The checklist suggests that converts ask whether their prospective imam ascribes to the interpretations and traditions of the majority of Muslim scholars, or whether the imam advocates for something different. For instance, does the imam believe in the sanctity of life and that the killing of any innocent person is a crime? Or does he believe in forced conversions and death to those who disagree?
"Because of the exploitation and misguidance of newly converted Muslims ... it's very important for mainstream Muslims to let them know there are those who have an ideology of hate and violence who claim to represent Islam and they should not be following it," Soharwardy writes.

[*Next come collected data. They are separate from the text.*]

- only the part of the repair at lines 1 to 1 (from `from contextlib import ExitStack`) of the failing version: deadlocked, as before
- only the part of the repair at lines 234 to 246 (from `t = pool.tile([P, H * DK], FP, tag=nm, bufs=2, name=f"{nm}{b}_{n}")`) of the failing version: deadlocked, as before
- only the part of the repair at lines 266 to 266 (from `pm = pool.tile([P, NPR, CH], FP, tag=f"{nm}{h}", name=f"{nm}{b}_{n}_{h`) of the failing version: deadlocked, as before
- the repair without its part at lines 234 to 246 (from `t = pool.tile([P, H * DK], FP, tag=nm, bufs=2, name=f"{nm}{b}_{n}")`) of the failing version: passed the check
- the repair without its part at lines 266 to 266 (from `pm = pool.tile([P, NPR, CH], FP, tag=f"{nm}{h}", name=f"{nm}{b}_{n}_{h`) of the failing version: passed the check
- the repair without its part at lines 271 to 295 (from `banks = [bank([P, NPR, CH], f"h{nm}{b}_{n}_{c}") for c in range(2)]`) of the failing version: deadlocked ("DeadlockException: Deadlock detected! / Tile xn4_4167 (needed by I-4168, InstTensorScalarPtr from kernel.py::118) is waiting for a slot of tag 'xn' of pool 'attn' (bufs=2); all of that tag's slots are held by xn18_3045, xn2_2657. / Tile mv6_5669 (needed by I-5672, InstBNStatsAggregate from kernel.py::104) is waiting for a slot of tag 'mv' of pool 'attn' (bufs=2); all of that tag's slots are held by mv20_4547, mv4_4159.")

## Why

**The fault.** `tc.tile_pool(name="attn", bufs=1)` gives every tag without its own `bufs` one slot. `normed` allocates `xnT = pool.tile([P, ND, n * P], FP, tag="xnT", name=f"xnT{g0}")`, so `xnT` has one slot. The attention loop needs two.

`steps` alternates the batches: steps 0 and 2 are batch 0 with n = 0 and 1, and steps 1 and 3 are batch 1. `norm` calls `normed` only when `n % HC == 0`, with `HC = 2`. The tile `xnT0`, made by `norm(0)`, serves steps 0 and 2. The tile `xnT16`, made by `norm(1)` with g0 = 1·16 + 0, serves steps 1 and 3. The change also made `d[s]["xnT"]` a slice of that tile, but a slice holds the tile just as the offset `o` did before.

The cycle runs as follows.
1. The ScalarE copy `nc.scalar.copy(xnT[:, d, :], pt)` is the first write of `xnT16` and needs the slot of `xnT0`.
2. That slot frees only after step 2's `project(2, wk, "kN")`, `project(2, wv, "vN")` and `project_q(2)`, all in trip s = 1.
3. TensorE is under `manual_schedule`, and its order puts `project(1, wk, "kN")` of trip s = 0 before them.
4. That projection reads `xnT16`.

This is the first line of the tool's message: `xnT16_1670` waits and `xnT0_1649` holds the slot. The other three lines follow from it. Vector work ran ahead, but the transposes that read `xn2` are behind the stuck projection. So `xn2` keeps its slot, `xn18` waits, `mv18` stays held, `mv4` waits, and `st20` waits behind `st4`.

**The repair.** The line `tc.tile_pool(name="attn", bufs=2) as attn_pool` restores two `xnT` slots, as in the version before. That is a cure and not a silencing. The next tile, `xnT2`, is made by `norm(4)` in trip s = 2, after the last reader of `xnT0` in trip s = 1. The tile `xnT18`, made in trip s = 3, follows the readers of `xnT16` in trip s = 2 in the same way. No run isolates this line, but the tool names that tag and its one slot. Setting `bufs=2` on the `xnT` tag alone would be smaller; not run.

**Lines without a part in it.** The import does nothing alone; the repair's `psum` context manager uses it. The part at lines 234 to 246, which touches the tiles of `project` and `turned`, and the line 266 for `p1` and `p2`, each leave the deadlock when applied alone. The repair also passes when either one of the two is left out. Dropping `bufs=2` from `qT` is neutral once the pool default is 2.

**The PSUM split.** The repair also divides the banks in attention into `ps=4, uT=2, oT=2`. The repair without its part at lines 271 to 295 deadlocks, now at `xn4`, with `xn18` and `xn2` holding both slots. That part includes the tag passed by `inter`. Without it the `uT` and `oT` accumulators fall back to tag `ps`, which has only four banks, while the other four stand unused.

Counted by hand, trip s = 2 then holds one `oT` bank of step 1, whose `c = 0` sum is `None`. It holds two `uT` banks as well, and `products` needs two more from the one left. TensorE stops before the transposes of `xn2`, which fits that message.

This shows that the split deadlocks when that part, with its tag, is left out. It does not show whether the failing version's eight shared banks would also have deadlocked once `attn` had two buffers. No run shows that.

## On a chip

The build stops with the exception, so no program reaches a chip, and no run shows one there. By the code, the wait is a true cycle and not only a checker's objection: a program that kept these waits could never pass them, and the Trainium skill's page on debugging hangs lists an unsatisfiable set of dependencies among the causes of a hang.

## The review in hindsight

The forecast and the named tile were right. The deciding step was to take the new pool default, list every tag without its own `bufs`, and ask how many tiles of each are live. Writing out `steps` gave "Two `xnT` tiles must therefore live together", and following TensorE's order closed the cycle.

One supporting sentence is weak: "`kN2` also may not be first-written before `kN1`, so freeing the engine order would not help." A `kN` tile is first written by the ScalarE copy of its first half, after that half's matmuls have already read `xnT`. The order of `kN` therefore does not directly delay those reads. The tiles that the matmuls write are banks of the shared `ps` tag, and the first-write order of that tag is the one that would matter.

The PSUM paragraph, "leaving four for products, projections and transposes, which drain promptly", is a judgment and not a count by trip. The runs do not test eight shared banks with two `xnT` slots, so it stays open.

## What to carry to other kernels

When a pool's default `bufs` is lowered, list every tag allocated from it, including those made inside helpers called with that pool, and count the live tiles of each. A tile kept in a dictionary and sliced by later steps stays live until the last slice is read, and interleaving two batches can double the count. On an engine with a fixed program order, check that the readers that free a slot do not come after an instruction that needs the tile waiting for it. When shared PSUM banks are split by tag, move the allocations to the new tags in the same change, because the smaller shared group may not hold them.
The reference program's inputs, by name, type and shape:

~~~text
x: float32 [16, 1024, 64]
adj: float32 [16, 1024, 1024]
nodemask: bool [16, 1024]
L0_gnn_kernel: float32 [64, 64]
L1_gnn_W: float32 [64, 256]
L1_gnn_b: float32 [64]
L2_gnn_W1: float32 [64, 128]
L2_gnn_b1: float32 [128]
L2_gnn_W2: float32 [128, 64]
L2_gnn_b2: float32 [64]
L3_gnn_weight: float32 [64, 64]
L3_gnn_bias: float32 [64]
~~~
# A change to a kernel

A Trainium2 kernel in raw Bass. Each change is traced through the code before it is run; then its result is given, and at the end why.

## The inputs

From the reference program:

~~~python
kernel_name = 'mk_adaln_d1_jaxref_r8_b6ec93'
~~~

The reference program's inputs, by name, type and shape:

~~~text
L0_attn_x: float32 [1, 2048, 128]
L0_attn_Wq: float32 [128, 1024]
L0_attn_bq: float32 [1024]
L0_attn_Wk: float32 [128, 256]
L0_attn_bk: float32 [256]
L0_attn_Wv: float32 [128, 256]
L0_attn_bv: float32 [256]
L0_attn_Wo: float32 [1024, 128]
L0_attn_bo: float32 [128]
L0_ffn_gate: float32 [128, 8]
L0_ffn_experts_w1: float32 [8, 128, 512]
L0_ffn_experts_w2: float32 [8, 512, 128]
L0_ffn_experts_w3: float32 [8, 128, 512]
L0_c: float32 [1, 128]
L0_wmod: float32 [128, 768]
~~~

He said there are thousands of newly converted Muslims that have been exploited and recruited from Europe, North America and Australia to fight for the Islamic State by people he refers to as "fanatics."
"Unfortunately, those two young guys who carried out these terrorist attacks just a few weeks ago in Ottawa and Quebec, they were also recruited by these fanatics. I'm sure that they did not know Islam, they were new to Islam and they were just abused, misguided by these fanatics," Soharwardy said in reference to the deaths of Warrant Officer Patrice Vincent and Cpl. Nathan Cirillo.
"This is very important to communicate about the dangers of these ISIL and ISIS who are carrying out terrorism in the name of Islam. They killed two innocent Canadians for no reason and it is not right."
Soharwardy intends to distribute his information online and in mosques. It is to be sent to more than 5,000 members who are being asked to forward it to converts or those who are exploring Islam.
There have been a growing number of reports of Canadians joining extremist groups.
In September, the Canadian Somali Congress of Western Canada wrote to Prime Minister Stephen Harper and warned that young people in Alberta were being recruited to join the Islamic State of Iraq and the Levant.
Last winter, Damian Clairmont, a 22-year-old Calgary man, was killed while fighting with Islamic extremists in Syria. His mother, Chris Boudreau, has called for new efforts to reach young people before they become radicalized and go overseas.